Filmmaking is expensive. Crews, costumes, actors, and production sets quickly push budgets beyond the reach of many African creators. But with generative AI tools, filmmakers like Obinna Okerekeocha, founder of the Naija Artificial Intelligence Film Festival (NAIFF), are finding new ways to cut costs and break barriers.
A 2024 survey by DLA Piper Africa of Nigerian film and television professionals found that 35% already use generative AI tools in their work, and another 35% were considering adoption.
Okerekeocha began experimenting with RunwayML and Midjourney for video and images in 2022, when generative AI tools began gaining widespread attention. Then he realised that artificial intelligence was not just a toy. It could be a new canvas to inspire more creative work. Out of that conviction, the NAIFF was born.
“AI is going to kick everyone’s ass,” he recalls thinking. “ AI is really going to be the next big thing.”
But the realisation wasn’t just the novelty of generating new images. It was the sense of possibility: a tool that could cut through the bottlenecks of filmmaking in Africa. In 2023, the continent’s film and audiovisual industries generated $5 billion and employed 5 million people, with the potential to quadruple both jobs and revenues. However, the film sector remained constrained by infrastructure, shortages of skilled professionals, and limited financing.
With NAIFF, Okerekeocha wants to build a film festival like France’s Cannes Film Festival and Canada’s Toronto International Film Festival to champion AI filmmakers in Africa while promoting a new era of cinematic innovation.
The festival, scheduled for September 13, 2025, in Lagos, Nigeria, aims to answer a pressing question: what happens when African storytellers, traditionally excluded from big-budget filmmaking, gain access to innovative cinema tools?
In its debut year, the festival has received over 490 submissions from across the continent and beyond. Nigeria, Mali, Côte d’Ivoire, Senegal, and Cameroon are all represented. They also plan to include a more global showcase of AI films from Latin America, the U.S., and Europe.
What about pushback from other creatives?
Among African creators, AI tools can bring suspicion and discontent. There is a growing concern that these generative AI tools will displace human imagination, take jobs, and plagiarise artists’ work without credit.
“Traditional filmmaking is not going anywhere,” Okerekeocha says of these concerns. “Human imagination isn’t going anywhere, but AI empowers you to do better work. In practice, this can mean: using AI to visualise sets, clean noisy audio, replicate colour grading across scenes, or remove a background in seconds instead of hours or weeks.
Still, ethics cannot be ignored. Much of the global controversy comes from how AI models are trained, often on datasets scraped without consent. On September 5, Anthropic, one of OpenAI’s main competitors in generative AI, agreed to pay $1.5 billion to settle a lawsuit filed by authors who claimed the company had illegally accessed their books to train its models.
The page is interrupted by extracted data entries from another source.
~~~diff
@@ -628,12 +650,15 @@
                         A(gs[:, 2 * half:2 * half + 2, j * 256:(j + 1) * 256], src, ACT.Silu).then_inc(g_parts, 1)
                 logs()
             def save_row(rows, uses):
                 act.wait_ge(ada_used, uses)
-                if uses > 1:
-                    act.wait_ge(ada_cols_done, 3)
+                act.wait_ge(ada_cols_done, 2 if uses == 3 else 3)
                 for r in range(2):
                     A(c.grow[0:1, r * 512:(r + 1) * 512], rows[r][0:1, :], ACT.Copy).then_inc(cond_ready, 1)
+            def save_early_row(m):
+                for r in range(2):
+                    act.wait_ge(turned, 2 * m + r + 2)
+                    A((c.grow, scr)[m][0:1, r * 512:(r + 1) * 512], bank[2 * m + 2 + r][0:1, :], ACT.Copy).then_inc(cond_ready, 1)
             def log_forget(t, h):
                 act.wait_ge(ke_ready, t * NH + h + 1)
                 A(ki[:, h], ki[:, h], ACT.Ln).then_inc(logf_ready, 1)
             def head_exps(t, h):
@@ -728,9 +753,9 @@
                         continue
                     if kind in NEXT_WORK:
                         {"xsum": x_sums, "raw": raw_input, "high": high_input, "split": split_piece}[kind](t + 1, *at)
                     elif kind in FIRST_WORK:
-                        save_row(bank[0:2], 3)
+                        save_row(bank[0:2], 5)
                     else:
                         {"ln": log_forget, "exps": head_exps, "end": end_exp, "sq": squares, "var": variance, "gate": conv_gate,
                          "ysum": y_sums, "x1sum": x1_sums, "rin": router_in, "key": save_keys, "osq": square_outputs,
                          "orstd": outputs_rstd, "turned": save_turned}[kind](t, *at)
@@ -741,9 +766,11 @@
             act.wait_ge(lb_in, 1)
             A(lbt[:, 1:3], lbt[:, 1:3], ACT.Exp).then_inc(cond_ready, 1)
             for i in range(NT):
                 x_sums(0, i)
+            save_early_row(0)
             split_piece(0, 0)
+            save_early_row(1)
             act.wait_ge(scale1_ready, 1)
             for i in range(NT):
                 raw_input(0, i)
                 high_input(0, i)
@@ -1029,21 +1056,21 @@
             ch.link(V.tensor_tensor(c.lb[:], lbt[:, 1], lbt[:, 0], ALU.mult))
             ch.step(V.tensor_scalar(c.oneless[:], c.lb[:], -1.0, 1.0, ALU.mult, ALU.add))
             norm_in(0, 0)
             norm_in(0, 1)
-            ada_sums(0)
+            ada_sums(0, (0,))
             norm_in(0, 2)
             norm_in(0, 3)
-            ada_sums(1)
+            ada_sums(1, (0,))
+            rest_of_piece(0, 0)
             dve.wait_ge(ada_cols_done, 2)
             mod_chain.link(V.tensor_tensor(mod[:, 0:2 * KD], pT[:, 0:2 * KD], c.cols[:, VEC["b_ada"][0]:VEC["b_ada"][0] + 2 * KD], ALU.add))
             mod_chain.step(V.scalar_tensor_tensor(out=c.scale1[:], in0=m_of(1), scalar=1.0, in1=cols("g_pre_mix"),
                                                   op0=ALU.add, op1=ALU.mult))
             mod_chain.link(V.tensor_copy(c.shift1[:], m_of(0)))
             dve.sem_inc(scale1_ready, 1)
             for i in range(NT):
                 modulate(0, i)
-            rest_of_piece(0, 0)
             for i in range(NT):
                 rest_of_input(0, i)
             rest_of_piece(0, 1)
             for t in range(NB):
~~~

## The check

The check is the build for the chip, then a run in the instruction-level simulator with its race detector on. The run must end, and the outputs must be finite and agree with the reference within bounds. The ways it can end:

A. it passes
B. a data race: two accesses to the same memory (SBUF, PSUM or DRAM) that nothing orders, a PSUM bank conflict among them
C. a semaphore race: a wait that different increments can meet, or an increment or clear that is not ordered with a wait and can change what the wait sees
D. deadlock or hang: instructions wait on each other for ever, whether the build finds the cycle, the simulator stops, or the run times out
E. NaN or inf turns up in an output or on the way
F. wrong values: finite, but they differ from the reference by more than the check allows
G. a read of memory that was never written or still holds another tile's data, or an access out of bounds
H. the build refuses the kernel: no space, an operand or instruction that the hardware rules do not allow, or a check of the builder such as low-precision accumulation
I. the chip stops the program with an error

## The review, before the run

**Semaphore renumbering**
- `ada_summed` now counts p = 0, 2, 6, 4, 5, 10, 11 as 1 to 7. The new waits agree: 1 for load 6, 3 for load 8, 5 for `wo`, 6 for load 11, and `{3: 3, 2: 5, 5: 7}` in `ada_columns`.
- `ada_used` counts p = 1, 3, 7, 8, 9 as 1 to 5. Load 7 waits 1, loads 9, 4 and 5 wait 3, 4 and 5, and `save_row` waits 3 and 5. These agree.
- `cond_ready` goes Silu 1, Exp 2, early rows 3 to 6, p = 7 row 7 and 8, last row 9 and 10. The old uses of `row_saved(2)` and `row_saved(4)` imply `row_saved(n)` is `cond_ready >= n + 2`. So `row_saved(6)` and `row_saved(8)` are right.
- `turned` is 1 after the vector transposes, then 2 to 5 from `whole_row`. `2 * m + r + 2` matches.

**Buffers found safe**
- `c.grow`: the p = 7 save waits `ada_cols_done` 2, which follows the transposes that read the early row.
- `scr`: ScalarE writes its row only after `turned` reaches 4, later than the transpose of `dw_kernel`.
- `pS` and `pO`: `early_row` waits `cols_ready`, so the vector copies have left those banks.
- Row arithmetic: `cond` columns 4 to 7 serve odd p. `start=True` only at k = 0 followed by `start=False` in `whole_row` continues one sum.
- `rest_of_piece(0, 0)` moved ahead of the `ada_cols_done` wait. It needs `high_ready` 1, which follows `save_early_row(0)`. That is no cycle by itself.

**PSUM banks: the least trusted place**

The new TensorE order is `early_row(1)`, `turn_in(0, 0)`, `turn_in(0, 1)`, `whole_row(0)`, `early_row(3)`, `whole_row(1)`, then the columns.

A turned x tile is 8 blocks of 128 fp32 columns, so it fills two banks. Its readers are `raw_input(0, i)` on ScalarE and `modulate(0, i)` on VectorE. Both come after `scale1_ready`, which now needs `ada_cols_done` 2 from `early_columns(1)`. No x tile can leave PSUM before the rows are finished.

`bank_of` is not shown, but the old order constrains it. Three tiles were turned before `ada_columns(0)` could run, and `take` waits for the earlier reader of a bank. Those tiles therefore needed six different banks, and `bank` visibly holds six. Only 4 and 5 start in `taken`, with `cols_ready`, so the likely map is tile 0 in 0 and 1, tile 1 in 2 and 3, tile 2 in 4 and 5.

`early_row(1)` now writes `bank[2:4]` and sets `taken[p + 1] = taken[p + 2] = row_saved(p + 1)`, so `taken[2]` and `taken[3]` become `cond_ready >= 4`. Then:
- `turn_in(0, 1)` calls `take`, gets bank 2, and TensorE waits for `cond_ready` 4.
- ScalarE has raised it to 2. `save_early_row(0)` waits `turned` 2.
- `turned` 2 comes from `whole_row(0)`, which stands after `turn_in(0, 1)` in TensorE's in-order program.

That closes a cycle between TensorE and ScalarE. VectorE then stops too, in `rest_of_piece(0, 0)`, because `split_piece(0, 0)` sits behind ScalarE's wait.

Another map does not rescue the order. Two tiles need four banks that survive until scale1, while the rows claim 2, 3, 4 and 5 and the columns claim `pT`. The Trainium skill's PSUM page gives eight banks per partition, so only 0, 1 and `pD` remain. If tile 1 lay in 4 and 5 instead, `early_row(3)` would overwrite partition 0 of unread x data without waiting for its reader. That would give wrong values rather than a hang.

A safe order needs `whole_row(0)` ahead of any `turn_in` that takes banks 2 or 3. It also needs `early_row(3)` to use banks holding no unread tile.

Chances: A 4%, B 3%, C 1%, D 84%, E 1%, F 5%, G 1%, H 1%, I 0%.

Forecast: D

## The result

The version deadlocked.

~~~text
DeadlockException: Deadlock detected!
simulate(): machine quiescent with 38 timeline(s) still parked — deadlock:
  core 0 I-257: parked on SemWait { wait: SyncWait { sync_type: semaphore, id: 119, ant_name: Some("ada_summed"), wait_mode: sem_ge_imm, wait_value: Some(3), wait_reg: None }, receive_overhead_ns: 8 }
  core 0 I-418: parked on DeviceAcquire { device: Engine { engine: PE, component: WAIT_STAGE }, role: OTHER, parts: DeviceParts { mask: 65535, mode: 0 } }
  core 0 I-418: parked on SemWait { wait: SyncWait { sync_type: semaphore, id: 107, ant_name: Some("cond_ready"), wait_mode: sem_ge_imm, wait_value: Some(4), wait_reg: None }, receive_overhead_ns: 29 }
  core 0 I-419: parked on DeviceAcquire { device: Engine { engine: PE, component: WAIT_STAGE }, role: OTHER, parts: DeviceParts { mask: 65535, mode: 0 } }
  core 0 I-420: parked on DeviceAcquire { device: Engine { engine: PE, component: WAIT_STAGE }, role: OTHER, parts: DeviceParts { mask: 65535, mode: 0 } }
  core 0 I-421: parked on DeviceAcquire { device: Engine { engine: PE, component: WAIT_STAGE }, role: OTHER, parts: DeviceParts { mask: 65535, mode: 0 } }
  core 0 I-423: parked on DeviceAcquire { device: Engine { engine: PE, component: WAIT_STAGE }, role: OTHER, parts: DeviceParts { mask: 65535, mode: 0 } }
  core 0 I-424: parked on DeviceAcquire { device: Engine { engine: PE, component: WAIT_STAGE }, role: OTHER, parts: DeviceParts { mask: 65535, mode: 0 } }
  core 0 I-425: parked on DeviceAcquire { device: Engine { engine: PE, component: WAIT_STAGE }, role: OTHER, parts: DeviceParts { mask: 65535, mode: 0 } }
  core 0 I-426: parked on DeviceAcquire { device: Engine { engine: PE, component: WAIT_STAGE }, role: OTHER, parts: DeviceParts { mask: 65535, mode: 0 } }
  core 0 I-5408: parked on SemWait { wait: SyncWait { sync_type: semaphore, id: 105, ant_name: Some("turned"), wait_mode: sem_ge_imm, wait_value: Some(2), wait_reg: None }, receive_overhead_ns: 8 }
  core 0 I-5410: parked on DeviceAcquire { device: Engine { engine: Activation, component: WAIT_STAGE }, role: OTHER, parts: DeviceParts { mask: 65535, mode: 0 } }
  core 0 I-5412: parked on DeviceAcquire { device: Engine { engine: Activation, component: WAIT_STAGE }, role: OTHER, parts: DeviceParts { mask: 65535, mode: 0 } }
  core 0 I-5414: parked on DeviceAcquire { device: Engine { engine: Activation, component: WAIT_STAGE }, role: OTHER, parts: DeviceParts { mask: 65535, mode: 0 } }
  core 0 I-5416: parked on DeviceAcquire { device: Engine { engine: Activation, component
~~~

The Naija AI Film Festival is trying to confront these concerns of AI use, datasets, and consent directly. Its programming includes panels devoted to the ethical use of AI in film, from attribution and fair compensation to the dangers of deepfakes. Classes within the AI filmmaking community also emphasise “AI for good,” encouraging members to embrace inclusivity in their creative work.
Another key concern is that these generative AI models are often trained with datasets that are more biased towards Western perspectives, which can lead to misrepresentation and oversimplification of African experiences and realities. Okerekeocha hopes NAIFF can help overcome this over the years by supporting African-built tools and models trained on local languages, voices, and cultures rather than entirely relying on Western-trained tools.
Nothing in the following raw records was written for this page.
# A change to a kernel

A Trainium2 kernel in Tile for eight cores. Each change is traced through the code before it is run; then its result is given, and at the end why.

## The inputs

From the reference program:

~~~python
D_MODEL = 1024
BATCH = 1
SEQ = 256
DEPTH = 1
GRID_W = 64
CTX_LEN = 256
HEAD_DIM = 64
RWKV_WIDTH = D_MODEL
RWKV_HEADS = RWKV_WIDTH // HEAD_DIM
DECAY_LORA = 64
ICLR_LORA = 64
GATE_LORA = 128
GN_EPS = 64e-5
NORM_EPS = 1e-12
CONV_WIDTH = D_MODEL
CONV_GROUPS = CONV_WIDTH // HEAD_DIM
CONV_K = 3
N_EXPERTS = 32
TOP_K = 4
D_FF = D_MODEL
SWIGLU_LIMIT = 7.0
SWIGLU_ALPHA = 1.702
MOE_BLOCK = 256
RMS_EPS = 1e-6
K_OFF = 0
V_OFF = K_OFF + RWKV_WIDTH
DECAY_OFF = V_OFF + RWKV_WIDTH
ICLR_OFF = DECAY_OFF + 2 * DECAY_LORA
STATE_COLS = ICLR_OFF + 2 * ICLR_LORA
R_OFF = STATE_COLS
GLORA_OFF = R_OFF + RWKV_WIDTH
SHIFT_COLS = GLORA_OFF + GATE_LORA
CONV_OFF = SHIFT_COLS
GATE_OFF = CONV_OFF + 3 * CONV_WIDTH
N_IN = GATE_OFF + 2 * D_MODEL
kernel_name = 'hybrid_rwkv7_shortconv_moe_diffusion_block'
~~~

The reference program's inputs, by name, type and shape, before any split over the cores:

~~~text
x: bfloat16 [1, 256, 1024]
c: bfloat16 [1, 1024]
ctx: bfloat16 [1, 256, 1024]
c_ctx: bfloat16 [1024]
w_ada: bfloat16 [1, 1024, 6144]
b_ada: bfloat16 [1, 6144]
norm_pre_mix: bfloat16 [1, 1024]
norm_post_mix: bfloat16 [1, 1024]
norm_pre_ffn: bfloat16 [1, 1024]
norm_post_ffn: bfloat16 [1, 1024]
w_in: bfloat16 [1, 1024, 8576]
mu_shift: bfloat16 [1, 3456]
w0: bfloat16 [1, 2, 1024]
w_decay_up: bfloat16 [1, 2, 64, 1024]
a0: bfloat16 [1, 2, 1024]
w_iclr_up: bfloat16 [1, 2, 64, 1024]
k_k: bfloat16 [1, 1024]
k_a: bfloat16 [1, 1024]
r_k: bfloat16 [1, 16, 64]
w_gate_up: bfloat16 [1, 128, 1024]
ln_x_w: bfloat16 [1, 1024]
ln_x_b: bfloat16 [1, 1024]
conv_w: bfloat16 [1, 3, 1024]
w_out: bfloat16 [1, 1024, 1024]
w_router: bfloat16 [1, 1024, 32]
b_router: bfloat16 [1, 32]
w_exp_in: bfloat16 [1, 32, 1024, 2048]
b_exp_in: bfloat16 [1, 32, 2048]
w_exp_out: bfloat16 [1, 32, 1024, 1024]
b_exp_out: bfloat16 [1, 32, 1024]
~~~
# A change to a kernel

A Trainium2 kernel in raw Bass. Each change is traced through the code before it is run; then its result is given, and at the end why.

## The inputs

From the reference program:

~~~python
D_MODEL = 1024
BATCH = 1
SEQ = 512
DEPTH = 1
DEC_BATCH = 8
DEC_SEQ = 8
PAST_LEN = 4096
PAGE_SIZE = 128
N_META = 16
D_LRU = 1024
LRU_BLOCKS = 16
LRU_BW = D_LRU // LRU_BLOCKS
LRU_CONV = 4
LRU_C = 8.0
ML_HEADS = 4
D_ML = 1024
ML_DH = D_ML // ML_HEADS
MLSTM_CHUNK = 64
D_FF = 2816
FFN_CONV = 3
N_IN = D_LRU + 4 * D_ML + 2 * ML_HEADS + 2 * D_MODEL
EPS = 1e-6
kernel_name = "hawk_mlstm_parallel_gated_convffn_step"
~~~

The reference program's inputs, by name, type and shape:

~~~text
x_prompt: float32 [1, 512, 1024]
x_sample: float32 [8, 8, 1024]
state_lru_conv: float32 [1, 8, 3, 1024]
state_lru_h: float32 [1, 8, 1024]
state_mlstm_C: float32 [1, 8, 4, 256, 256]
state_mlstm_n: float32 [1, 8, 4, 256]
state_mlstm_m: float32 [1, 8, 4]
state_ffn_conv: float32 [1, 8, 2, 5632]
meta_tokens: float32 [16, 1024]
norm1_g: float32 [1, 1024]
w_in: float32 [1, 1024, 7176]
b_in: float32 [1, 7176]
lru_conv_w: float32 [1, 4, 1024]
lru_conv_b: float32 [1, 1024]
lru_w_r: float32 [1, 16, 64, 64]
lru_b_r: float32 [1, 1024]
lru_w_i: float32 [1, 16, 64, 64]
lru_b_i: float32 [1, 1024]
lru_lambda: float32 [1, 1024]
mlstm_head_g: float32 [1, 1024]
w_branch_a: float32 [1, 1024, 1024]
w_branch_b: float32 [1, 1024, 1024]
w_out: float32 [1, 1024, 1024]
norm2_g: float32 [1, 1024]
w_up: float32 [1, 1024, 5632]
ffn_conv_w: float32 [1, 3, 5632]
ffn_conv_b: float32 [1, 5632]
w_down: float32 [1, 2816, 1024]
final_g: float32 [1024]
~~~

Dreaming the future of African storytelling
Soft power can be built through storytelling. Just as Hollywood projected the United States’ global image, Okerekeocha sees a chance for generative AI tools to help Africa craft its own narrative. He describes AI as a way for Africans to “dream the future we want to see.” That could mean futuristic skylines of African cities in 2050, or alternative histories of African kingdoms in the 19th century.
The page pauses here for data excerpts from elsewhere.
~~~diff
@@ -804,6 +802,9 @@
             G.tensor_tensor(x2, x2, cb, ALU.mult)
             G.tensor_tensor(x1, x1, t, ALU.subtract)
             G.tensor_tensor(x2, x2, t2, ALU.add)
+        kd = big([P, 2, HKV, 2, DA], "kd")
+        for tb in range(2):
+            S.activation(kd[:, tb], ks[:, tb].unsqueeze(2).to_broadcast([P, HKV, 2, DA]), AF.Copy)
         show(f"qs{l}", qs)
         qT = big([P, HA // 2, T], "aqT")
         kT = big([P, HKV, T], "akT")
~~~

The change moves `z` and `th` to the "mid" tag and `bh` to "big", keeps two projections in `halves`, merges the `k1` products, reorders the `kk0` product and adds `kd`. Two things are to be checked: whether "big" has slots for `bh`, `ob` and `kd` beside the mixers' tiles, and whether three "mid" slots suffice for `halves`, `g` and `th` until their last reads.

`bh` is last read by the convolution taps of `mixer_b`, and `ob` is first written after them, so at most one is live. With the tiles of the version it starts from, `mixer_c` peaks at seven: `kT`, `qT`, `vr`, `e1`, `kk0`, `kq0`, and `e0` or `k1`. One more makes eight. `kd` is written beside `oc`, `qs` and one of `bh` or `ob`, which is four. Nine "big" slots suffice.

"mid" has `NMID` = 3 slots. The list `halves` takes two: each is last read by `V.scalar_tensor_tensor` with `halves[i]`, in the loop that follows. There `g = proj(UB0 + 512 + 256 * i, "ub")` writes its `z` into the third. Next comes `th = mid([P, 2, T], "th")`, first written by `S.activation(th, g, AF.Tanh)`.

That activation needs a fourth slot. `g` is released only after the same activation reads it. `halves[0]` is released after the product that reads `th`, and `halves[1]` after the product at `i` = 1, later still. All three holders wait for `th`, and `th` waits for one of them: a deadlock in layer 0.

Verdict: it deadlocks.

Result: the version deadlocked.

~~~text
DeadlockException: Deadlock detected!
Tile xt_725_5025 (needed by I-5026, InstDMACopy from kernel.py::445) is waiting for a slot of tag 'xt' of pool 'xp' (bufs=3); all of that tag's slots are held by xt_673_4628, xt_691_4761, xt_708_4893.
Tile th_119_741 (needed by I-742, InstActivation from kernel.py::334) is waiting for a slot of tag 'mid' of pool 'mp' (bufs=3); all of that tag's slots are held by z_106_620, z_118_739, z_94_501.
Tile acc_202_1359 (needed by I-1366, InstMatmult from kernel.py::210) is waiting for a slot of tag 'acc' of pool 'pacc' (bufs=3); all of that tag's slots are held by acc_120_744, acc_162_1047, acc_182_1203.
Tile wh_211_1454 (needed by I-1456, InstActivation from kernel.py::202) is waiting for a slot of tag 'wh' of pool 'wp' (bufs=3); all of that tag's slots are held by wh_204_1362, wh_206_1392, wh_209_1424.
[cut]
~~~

“Perception is stronger than reality,” he says. “When you imagine yourself in the future, you start working towards it.”
The festival aims to connect filmmakers, policymakers, prompt engineers, and visual artists to explore how to dream and build the future of filmmaking. Beyond Nigeria, the festival plans to rotate across different African cities to create a more connected African AI filmmaking community.
Over the next five years, Okerekeocha wants to train thousands of African AI filmmakers, build platforms that can incubate startups and founders building technical tools for Africa’s creative industry, and see AI-generated films cross into traditional cinemas. The plan is to empower Africans to take a more prominent role in the AI creative space.
“This is in perpetuity,” he adds. “It’s our life’s work.”